Felipe estaba hablando consigo mismo. Se veía desdoblado en dos Felipes. Uno era el que sentía, experimentaba, seguía unos criterios y se dejaba llevar por sus impulsos. Una experiencia que debía tener presente. Otro era el que reflexionaba, leía, aprendía y veía cómo podía incorporar esos nuevos conceptos a su vida. Era un mecanismo que repetía en muchas ocasiones. Su mente veía el desdoble.
Cuando el Felipe lector aprendía conceptos novedosos y distintos a los que vivía en su vida diaria, siempre tenía que confirmar con el Felipe de experiencia que llevaba a cabo sus pensamientos a la acción en cada instante de su vida. Así, hasta que los dos Felipes no se ponían de acuerdo, los nuevos conceptos se quedaban en el Felipe lector. Una vez confirmados con el Felipe de experiencia, entonces se incorporaban con fuerza, intensidad y vigor.
El Felipe lector había descubierto que nadie era especial: “El Espíritu Santo sabe que nadie es especial”. Una afirmación que, de entrada, chocaba con el Felipe de experiencia. La formulación atraía. Había que pensarla y reflexionarla. Si nadie era especial, eso implicaba que todos éramos igualmente maravillosos y agradables. Si nadie era especial, se deducía que no había categorías, no había comparaciones, no había privilegios. Si nadie era especial, todos éramos igualmente especiales.
Era una nueva mirada sobre los demás muy novedosa. Así se terminaban esas expresiones de: “me gusta”, “no me gusta”, “me cae bien”, “me cae mal”. Se dio cuenta de que, en su interior, sus juicios estaban basados en la naturalidad de la distinción, de la separación y de la mirada distinta según las relaciones que había. Ver la riqueza en el otro era una novedad. Admitía que todo ser humano llevaba una riqueza en su interior.

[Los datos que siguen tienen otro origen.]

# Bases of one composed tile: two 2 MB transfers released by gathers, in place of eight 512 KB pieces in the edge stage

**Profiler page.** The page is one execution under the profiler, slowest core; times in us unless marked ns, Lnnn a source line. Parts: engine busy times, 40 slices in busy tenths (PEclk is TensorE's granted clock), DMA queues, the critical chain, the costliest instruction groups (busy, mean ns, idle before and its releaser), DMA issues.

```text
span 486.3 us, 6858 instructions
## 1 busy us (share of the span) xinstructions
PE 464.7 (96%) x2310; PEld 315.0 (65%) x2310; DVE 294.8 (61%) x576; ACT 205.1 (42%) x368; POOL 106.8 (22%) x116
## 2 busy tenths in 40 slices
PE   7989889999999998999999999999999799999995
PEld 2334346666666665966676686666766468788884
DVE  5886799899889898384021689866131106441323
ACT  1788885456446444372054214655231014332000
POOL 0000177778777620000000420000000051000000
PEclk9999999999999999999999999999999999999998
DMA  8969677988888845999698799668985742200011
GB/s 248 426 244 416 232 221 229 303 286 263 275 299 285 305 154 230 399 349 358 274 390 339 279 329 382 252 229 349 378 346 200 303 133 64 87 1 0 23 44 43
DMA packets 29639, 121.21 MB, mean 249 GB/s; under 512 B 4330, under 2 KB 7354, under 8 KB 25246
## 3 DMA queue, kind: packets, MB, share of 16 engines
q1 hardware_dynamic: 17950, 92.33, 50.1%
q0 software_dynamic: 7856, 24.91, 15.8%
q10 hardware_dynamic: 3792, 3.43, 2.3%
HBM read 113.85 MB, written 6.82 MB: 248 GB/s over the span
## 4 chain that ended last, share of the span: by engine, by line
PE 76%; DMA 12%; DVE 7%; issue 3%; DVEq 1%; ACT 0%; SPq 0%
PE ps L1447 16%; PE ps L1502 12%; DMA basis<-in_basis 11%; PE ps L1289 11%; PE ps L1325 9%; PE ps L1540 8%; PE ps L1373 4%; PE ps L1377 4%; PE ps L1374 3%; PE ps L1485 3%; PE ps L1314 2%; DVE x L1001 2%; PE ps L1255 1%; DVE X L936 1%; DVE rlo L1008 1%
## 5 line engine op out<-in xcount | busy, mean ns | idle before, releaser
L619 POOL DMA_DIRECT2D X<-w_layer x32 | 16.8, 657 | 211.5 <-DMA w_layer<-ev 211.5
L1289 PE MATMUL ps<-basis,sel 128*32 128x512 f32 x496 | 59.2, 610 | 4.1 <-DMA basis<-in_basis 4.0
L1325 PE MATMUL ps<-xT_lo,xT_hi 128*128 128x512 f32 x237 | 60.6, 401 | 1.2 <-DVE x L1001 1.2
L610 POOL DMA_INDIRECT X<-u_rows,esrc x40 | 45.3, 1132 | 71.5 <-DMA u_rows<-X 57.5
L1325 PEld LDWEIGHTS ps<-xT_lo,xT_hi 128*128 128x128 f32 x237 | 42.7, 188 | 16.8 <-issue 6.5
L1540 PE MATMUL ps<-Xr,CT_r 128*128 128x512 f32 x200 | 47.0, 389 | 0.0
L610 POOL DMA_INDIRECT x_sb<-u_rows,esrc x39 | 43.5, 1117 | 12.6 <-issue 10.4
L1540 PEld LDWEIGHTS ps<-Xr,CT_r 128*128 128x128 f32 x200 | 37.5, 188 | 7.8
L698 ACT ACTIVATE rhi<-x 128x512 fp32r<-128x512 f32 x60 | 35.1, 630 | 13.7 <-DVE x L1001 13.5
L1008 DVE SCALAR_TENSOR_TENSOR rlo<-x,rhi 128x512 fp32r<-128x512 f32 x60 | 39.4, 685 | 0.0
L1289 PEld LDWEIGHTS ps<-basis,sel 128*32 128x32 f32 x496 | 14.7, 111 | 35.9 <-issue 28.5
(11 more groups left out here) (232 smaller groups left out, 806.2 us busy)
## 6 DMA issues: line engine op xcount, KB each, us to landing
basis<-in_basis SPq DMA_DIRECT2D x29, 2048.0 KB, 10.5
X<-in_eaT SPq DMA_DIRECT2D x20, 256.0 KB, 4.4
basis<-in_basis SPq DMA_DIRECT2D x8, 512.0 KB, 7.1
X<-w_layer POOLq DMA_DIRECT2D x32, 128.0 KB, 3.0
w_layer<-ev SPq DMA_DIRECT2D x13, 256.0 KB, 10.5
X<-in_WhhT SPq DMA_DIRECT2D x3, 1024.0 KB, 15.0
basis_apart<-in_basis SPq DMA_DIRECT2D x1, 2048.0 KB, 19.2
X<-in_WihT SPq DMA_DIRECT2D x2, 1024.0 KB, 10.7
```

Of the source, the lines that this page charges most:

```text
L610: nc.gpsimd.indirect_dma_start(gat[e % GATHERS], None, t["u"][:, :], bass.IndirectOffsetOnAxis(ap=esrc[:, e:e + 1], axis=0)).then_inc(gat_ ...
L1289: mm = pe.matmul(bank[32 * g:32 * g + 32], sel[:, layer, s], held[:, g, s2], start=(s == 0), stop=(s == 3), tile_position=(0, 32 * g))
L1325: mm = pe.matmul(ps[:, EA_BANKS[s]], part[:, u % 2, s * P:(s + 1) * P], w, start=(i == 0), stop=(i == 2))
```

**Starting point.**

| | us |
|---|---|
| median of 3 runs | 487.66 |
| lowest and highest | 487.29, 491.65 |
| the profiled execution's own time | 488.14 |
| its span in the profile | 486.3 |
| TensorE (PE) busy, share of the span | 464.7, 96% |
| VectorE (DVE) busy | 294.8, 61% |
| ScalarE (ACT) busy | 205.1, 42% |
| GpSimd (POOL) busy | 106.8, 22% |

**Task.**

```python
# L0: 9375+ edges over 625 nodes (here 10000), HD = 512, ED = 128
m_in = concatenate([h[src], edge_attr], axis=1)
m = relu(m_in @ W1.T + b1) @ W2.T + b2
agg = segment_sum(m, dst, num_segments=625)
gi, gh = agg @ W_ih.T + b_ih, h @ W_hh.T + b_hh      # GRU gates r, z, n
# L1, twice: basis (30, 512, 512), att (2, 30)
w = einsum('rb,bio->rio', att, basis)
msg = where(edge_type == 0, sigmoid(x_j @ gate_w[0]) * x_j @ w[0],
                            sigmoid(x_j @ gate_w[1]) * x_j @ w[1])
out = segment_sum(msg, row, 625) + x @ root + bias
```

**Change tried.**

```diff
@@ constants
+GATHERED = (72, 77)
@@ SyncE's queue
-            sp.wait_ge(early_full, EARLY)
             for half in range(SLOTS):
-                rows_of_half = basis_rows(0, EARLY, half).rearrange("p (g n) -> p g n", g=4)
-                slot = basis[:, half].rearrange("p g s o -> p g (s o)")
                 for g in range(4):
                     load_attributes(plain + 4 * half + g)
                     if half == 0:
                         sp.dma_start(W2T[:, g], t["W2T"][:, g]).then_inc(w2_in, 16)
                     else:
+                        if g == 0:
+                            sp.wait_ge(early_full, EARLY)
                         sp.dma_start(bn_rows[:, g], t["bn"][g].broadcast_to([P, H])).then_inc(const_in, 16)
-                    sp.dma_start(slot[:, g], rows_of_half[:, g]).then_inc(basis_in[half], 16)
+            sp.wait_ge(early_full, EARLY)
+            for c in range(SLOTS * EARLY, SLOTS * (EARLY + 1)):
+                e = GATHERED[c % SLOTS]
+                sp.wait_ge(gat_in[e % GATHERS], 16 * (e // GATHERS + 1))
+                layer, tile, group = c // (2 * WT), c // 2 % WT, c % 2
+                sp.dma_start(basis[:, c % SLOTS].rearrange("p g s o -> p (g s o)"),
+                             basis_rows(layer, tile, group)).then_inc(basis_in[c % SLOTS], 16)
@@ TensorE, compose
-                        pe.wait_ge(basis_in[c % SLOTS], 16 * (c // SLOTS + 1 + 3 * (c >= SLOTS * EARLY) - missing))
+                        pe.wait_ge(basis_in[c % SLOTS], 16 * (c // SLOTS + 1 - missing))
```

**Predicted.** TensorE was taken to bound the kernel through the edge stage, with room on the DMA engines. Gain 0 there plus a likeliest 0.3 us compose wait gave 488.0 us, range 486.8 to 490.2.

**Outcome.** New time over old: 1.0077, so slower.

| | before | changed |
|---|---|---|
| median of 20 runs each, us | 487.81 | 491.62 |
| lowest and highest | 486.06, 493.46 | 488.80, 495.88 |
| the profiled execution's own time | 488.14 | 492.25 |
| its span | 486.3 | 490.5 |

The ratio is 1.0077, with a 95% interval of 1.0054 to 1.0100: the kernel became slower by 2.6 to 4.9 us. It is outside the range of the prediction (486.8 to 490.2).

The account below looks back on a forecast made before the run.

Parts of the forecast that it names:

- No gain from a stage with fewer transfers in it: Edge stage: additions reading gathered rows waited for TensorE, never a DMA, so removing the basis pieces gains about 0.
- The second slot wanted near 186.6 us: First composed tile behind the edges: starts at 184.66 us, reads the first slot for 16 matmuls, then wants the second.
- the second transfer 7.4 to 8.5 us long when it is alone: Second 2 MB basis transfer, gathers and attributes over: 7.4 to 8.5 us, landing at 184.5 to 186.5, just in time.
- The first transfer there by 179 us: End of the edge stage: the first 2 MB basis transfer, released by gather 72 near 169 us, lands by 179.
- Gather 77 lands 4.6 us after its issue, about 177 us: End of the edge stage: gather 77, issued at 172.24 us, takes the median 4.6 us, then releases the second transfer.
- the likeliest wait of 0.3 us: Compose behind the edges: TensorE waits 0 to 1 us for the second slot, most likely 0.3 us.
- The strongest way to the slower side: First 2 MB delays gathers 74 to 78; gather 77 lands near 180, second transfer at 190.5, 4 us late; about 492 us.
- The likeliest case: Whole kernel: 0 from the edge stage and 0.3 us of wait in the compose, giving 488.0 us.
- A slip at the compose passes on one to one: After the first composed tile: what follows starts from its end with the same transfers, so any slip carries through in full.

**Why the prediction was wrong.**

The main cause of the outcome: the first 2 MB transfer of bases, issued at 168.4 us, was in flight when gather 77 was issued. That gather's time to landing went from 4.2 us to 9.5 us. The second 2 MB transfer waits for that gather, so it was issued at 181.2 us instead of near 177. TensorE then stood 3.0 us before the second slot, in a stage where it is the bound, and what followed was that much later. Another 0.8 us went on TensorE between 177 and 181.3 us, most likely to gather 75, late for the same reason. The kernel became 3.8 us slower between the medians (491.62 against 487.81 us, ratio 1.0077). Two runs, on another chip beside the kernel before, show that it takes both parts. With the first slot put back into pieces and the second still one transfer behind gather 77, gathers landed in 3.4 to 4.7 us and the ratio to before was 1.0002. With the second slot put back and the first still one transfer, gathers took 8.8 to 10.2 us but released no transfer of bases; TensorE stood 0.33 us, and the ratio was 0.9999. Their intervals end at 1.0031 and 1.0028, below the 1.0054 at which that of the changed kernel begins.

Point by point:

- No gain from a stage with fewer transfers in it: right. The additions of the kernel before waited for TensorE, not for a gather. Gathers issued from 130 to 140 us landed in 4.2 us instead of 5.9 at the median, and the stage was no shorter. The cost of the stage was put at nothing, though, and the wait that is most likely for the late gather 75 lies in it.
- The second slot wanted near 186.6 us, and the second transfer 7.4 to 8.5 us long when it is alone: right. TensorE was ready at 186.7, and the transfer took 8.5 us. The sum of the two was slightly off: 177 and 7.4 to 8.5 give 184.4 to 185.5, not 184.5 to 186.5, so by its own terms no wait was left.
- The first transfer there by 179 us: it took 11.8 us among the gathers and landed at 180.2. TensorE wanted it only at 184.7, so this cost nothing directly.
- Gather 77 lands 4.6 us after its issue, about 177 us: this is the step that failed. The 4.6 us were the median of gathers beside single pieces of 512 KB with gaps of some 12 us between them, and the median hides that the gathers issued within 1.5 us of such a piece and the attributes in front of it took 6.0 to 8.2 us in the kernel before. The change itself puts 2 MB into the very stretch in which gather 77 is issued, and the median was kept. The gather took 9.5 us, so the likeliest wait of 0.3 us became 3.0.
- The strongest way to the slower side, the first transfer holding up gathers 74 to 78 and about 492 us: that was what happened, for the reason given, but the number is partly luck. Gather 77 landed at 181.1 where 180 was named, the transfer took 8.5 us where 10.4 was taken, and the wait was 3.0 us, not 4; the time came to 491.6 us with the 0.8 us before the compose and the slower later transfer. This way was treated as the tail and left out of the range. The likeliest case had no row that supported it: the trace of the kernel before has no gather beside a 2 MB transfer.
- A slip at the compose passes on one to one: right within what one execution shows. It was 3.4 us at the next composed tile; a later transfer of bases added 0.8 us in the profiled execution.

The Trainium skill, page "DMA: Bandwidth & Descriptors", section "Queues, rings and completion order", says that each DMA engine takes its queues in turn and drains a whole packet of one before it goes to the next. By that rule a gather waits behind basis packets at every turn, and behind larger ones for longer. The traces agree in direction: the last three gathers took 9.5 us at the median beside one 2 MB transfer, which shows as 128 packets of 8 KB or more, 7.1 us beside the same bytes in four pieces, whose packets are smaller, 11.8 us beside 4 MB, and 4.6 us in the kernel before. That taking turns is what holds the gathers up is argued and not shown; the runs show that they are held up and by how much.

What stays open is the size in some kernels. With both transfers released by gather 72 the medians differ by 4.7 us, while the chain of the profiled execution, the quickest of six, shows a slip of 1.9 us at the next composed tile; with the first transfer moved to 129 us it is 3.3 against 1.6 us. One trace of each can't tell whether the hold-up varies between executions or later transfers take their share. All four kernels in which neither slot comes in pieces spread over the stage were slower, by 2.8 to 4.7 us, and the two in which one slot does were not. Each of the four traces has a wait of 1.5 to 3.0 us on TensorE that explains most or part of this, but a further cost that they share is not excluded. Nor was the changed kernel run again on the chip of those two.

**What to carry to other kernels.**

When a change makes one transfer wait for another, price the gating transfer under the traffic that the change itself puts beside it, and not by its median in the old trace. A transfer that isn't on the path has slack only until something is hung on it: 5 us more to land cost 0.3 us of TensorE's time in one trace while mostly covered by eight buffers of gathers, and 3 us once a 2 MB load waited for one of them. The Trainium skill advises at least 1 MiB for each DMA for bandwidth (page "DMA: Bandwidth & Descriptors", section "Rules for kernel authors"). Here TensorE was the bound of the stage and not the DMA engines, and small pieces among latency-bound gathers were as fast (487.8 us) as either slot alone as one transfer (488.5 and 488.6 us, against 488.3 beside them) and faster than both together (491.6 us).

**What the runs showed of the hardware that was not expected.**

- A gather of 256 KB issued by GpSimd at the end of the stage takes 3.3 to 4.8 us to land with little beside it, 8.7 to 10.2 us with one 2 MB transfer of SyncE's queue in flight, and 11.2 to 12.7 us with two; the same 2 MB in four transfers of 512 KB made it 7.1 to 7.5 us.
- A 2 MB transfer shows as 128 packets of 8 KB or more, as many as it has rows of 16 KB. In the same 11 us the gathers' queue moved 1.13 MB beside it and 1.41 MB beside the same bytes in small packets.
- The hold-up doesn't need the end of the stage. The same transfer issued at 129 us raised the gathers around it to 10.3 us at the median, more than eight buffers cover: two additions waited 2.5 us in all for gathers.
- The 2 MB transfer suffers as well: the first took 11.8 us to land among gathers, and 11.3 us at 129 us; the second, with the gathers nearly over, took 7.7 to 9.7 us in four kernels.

Admitía que debía corregir, en su mente, la cualidad de su mirada. Si él se sentía como un ser con una riqueza extraordinaria en su interior, debía descubrir en los otros esa riqueza maravillosa. Todos la poseían sin excepción. “El Espíritu Santo sabe que nadie es especial”. La frase se repetía en su mente y se volvía cada vez más grande y verdadera. Aceptaba que admitir la riqueza en los demás confirmaba la riqueza en su interior.
Era un acto de justicia personal. Era una decisión de tratarse a sí mismo de forma comprensiva. Era el camino hacia su interior. Era aceptar que su mente personal no era especial, ni seleccionada, ni particular. Todas las mentes eran iguales y funcionaban de la misma manera. Todas tenían la facultad de elegir, de ser libres, de tomar decisiones, de desarrollar sus dones en una dirección u otra.
Todas las mentes procedían del mismo lugar. Todas las mentes, en realidad, eran una. Y esa unidad golpeaba fuertemente en la mente de Felipe. ¿Por qué hacer distinciones entre los demás? No tenía ningún sentido. Cada persona era similar a otra. Por ello, en lo concerniente a su tesoro interior, todas llevaban su debido equipamiento. El Felipe de la experiencia empezaba a aceptar la propuesta del Felipe lector, curioso, investigador.
Veía cambios en su forma de pensar. Veía cambios en su forma de considerar a los demás. Un vuelco en su mirada. Sin embargo, veía algunas ventajas. Ver a los demás como a sí mismo, le llevaba a apreciarlos y a valorarlos como él se apreciaba y se valoraba. En ese sentido, había igualdad entre todos. Valorar a los demás era la satisfacción de poder ver maravillas creadas por su Padre. Esa idea le llenaba el corazón.
Reconocer que, cuando valoraba a los demás, valoraba realmente al Padre Creador, era una forma de decirle a su Padre Creador, te acepto y acepto a mi hermano en Tu Nombre. El Felipe de experiencia aceptó con amplio corazón la propuesta del Felipe lector: “El Espíritu Santo sabe que nadie es especial”. La frase le había cambiado totalmente la mirada y la consideración. Un nuevo Felipe había nacido con esa comprensión.